PROBLEM TO SOLVE
Look through the records below for the line holding "L3_ffn_W2: float32 [8, 512, 128]". Write it out exactly, with each following line through the line holding "L0_attn_mlp_b2: bfloat16 [256]".
[THE DATA — start]
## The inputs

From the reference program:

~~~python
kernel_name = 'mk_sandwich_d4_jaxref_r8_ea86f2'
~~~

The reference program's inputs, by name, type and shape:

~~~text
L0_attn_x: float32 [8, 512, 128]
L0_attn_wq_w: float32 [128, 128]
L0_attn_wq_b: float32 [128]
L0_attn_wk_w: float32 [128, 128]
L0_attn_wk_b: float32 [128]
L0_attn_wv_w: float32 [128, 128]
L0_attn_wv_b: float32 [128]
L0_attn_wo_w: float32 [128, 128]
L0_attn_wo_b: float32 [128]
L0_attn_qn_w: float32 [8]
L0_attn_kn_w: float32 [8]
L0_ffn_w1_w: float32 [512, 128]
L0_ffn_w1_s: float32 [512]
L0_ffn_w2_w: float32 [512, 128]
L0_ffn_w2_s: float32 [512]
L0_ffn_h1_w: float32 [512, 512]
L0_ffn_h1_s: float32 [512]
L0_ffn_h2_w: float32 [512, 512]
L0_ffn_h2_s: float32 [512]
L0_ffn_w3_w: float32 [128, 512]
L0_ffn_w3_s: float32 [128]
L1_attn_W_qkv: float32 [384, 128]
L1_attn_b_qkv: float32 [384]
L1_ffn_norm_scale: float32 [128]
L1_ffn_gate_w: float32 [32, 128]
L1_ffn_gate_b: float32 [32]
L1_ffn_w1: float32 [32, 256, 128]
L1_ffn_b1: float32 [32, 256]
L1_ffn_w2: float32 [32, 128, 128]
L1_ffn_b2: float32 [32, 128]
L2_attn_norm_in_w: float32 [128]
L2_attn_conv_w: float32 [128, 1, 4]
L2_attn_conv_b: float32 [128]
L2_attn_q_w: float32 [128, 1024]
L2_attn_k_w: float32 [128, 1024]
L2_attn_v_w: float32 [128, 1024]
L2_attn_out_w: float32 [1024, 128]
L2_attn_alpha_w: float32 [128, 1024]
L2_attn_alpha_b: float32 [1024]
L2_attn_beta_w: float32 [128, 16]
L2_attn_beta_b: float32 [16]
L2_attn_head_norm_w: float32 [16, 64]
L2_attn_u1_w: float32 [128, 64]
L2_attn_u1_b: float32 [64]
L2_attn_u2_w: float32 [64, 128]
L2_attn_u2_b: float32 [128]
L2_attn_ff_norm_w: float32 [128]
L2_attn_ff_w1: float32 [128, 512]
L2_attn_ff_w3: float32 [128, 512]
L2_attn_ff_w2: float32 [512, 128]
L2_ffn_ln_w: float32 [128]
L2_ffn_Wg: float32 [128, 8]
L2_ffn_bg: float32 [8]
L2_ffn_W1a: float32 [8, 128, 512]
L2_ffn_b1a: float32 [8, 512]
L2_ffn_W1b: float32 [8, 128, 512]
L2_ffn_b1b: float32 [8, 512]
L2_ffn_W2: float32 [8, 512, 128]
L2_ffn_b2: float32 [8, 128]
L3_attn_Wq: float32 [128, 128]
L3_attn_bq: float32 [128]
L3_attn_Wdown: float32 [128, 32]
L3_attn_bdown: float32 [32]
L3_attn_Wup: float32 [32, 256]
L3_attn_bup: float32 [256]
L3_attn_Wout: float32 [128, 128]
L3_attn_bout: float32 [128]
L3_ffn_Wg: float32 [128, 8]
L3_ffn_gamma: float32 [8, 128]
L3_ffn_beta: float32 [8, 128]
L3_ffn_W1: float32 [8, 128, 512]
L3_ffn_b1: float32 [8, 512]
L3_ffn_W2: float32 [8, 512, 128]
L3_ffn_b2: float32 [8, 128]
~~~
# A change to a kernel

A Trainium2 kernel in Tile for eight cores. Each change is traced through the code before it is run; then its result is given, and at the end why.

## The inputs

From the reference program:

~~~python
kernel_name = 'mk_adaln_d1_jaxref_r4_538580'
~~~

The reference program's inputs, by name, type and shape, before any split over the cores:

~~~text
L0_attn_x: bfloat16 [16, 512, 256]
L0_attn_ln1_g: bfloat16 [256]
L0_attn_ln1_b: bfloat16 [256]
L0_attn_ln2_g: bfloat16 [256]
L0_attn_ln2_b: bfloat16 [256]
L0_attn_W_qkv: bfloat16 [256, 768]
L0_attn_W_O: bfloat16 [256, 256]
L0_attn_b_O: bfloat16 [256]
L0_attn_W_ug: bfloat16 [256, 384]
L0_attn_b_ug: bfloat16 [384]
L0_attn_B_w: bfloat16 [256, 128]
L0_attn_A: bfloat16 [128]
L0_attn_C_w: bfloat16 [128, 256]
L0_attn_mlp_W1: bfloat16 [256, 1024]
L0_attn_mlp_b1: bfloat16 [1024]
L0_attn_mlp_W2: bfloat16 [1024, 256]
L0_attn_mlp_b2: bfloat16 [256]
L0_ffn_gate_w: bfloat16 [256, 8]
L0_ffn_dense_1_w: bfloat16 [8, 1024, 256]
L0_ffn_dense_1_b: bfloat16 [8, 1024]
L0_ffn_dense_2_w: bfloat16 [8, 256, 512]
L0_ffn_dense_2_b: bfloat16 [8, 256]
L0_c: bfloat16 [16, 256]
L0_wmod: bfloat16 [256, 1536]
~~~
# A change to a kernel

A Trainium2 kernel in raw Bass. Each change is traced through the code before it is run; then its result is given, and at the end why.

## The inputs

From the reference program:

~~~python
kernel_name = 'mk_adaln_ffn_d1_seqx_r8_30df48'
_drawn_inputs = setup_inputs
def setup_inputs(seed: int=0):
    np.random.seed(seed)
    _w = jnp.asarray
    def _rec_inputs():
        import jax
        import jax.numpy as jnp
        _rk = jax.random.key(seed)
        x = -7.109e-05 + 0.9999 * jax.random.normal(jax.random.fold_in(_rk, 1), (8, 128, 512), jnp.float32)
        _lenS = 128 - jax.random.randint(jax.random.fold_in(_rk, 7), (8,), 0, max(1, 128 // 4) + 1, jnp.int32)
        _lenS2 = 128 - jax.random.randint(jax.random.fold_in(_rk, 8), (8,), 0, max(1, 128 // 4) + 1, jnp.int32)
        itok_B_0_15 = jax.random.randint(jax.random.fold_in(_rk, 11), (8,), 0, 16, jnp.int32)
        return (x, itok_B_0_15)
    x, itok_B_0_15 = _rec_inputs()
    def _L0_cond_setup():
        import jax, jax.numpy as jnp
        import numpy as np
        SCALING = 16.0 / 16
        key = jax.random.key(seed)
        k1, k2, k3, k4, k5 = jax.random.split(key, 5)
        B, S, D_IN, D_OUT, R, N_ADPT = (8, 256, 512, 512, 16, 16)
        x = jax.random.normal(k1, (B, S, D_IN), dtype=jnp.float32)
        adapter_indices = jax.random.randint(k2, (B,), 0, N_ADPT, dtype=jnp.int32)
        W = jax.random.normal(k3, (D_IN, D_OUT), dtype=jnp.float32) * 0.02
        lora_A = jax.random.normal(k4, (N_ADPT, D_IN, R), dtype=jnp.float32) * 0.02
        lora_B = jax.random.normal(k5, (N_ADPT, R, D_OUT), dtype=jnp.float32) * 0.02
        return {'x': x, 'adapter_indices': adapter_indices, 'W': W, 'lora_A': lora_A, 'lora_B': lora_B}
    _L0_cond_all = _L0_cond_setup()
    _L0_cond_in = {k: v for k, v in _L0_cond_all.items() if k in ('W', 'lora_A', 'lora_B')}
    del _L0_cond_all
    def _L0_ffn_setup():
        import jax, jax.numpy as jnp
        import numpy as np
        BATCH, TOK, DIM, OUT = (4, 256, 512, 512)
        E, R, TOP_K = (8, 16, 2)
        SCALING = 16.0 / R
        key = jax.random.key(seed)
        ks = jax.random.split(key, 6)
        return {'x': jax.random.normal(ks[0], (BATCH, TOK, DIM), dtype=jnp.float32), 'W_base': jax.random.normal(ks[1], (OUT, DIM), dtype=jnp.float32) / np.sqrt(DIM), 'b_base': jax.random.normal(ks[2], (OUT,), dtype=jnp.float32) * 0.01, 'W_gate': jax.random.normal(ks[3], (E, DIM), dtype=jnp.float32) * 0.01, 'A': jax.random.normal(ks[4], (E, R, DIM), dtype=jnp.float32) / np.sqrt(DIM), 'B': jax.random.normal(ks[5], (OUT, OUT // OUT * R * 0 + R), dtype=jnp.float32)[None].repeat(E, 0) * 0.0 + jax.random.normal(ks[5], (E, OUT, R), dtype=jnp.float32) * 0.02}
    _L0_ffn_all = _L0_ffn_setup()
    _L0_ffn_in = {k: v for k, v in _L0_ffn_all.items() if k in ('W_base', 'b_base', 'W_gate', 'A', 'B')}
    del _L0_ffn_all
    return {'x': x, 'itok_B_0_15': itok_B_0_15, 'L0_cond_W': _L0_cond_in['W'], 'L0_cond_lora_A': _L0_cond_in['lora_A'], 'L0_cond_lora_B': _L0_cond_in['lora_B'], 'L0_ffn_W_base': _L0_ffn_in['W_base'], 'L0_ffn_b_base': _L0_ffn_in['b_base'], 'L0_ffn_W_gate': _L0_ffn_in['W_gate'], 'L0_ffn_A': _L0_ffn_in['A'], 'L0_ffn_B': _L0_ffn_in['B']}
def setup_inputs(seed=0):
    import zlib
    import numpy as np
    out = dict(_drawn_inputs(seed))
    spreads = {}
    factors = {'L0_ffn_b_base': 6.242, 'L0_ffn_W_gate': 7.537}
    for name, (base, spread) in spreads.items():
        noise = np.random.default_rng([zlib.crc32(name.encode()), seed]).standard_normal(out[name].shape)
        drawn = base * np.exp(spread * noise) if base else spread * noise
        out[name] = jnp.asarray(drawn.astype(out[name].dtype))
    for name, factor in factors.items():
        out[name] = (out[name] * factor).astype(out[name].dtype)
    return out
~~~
[THE DATA — finish]
[THE DATA — start]
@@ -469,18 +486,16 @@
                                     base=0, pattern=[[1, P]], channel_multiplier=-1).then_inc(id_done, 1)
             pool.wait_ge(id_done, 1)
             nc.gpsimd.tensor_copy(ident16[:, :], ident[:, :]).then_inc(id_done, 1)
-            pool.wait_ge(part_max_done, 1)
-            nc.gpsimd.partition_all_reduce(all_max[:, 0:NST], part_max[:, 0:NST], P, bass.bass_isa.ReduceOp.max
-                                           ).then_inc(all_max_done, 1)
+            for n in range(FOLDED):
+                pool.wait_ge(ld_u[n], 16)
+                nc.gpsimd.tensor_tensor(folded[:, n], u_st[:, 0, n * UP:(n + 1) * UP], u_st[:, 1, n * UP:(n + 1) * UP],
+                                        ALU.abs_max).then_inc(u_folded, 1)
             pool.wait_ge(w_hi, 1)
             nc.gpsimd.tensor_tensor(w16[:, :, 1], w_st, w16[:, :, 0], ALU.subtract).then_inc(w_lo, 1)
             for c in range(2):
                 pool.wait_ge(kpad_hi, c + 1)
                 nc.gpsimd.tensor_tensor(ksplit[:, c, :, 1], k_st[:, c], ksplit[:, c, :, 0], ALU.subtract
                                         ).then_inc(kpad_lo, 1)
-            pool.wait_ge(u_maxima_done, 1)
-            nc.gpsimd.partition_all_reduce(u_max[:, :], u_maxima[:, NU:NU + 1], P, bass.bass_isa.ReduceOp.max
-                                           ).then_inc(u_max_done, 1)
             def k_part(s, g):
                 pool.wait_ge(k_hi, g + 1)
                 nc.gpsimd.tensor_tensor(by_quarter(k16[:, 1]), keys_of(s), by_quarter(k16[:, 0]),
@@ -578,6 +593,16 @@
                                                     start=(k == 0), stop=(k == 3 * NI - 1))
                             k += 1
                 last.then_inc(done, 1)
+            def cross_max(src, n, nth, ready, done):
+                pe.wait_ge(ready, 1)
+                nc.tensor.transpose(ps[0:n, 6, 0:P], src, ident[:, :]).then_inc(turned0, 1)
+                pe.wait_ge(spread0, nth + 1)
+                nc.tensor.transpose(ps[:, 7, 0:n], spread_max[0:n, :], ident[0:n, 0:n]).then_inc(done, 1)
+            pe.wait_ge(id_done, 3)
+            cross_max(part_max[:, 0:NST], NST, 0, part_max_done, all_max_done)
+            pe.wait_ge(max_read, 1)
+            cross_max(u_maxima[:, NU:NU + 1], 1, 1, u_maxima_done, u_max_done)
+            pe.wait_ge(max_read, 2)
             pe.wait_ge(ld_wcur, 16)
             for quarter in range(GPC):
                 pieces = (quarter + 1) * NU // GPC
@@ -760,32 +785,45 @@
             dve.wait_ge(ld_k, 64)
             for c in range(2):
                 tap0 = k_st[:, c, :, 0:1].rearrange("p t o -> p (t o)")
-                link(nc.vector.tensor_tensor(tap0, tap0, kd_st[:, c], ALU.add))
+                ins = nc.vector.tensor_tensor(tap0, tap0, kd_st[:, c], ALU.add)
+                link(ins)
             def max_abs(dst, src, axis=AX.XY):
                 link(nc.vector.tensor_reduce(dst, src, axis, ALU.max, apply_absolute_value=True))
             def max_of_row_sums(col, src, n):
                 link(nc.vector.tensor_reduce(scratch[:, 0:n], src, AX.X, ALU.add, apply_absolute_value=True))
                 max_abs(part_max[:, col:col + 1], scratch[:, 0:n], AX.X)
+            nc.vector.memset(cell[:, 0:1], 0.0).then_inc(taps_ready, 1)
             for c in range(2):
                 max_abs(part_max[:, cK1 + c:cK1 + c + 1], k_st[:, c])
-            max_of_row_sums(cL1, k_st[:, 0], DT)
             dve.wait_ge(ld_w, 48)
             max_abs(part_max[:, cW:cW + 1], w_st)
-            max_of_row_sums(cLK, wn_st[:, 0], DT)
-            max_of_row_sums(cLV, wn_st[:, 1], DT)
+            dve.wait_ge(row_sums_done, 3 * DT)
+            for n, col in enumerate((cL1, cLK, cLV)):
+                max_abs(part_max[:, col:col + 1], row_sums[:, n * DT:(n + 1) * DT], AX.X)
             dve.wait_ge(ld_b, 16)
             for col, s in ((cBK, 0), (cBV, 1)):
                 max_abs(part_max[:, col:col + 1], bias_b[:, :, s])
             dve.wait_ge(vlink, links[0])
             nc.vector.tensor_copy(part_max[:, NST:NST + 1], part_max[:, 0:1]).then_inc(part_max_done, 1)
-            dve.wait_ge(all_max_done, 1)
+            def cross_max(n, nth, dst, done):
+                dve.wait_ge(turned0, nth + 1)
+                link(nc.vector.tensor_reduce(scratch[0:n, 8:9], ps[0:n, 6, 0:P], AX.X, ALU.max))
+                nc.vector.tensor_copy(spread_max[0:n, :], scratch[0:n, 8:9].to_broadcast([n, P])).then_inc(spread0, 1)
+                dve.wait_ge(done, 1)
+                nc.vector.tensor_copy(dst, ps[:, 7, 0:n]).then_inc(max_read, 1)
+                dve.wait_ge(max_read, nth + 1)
[THE DATA — finish]
[THE DATA — start]
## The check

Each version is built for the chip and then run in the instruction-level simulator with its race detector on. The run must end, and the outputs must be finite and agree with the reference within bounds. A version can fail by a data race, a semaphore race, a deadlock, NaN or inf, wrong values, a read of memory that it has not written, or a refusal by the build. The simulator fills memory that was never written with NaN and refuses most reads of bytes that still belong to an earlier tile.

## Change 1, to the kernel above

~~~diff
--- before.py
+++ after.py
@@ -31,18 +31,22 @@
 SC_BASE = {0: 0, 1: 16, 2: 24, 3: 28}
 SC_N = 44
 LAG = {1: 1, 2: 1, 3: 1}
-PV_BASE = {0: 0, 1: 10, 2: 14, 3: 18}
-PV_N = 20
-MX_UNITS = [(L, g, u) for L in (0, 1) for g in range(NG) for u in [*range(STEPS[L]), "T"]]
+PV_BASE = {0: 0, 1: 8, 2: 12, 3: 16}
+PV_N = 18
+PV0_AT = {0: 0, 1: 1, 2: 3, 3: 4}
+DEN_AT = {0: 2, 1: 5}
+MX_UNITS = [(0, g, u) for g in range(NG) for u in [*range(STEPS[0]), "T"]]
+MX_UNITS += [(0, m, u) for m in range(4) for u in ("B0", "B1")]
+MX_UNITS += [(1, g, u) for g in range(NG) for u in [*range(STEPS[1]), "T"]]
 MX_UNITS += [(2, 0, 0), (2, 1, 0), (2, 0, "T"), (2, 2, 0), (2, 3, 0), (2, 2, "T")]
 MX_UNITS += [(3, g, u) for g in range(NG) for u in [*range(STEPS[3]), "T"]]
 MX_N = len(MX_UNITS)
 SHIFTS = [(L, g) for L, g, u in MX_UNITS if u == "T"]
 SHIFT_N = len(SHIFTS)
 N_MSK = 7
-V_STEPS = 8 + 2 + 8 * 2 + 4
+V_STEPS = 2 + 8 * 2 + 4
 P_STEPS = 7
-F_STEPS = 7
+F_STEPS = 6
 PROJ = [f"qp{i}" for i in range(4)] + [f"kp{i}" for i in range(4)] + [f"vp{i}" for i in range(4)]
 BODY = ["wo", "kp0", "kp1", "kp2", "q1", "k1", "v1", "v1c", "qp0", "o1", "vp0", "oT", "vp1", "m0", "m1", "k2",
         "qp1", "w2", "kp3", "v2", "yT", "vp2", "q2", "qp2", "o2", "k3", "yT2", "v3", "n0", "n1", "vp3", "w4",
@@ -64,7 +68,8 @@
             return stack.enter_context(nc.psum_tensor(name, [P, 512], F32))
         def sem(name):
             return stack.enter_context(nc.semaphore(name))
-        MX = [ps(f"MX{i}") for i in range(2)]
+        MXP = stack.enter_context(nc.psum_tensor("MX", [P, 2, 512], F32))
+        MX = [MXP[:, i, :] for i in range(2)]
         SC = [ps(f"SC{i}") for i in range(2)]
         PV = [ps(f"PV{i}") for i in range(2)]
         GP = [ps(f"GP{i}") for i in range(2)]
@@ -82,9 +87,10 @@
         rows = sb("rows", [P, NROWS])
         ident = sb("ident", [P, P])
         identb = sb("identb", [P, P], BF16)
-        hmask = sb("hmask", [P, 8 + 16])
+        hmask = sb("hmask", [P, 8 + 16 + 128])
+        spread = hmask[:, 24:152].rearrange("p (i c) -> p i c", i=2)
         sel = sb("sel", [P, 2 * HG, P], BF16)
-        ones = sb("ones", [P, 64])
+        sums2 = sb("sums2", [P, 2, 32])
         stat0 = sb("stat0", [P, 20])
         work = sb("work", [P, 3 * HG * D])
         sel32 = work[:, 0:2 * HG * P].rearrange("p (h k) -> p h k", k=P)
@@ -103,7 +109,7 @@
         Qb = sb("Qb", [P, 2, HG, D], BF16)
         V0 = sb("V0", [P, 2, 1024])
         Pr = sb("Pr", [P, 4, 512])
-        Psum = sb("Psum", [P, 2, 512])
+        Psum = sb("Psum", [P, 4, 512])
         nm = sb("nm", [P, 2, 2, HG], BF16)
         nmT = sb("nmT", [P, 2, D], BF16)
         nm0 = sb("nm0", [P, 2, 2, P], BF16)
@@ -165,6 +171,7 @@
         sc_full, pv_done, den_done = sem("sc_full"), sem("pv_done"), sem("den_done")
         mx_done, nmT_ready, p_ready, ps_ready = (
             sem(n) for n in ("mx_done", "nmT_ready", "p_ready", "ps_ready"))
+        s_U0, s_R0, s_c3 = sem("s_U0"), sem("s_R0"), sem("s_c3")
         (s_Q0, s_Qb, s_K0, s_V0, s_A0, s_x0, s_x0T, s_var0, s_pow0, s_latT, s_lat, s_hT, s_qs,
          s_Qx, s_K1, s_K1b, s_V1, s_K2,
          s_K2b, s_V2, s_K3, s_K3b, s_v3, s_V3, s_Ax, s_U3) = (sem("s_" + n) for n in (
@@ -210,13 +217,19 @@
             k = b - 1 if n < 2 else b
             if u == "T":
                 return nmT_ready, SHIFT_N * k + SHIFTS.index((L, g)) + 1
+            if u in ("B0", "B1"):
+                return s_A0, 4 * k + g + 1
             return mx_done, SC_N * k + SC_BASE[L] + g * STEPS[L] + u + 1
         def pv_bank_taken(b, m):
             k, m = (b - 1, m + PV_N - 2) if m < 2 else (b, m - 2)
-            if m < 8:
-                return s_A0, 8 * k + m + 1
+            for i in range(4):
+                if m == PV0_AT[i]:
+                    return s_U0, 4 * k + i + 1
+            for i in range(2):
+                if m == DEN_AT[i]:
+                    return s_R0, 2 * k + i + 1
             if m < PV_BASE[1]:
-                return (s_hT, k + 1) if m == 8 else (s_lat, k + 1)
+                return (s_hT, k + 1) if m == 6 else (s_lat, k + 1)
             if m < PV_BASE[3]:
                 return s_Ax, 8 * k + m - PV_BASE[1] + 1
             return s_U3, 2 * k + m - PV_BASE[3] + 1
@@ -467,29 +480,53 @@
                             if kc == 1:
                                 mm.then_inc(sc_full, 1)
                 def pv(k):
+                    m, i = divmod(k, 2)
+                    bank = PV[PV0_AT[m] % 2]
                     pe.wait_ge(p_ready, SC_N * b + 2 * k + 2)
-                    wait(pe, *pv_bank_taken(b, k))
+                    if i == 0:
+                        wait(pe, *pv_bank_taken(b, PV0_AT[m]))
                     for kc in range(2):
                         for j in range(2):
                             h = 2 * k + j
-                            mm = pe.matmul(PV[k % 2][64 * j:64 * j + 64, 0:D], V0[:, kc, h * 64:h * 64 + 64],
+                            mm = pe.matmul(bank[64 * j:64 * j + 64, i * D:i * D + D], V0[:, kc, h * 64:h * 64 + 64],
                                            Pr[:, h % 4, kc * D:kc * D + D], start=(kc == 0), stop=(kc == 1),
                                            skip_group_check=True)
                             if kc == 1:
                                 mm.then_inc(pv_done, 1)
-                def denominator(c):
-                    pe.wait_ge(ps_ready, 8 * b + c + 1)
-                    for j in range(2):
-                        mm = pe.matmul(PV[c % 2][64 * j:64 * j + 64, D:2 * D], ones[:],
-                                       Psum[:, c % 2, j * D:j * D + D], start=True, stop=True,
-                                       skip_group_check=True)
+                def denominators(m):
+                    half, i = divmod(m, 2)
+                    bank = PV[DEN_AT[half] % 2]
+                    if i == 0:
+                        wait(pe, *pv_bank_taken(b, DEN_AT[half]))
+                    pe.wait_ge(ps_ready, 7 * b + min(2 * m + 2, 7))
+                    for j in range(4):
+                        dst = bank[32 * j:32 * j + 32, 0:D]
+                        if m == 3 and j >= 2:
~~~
[THE DATA — finish]
OUTPUT FOR THIS TASK
L3_ffn_W2: float32 [8, 512, 128]
L3_ffn_b2: float32 [8, 128]
~~~
# A change to a kernel

A Trainium2 kernel in Tile for eight cores. Each change is traced through the code before it is run; then its result is given, and at the end why.

## The inputs

From the reference program:

~~~python
kernel_name = 'mk_adaln_d1_jaxref_r4_538580'
~~~

The reference program's inputs, by name, type and shape, before any split over the cores:

~~~text
L0_attn_x: bfloat16 [16, 512, 256]
L0_attn_ln1_g: bfloat16 [256]
L0_attn_ln1_b: bfloat16 [256]
L0_attn_ln2_g: bfloat16 [256]
L0_attn_ln2_b: bfloat16 [256]
L0_attn_W_qkv: bfloat16 [256, 768]
L0_attn_W_O: bfloat16 [256, 256]
L0_attn_b_O: bfloat16 [256]
L0_attn_W_ug: bfloat16 [256, 384]
L0_attn_b_ug: bfloat16 [384]
L0_attn_B_w: bfloat16 [256, 128]
L0_attn_A: bfloat16 [128]
L0_attn_C_w: bfloat16 [128, 256]
L0_attn_mlp_W1: bfloat16 [256, 1024]
L0_attn_mlp_b1: bfloat16 [1024]
L0_attn_mlp_W2: bfloat16 [1024, 256]
L0_attn_mlp_b2: bfloat16 [256]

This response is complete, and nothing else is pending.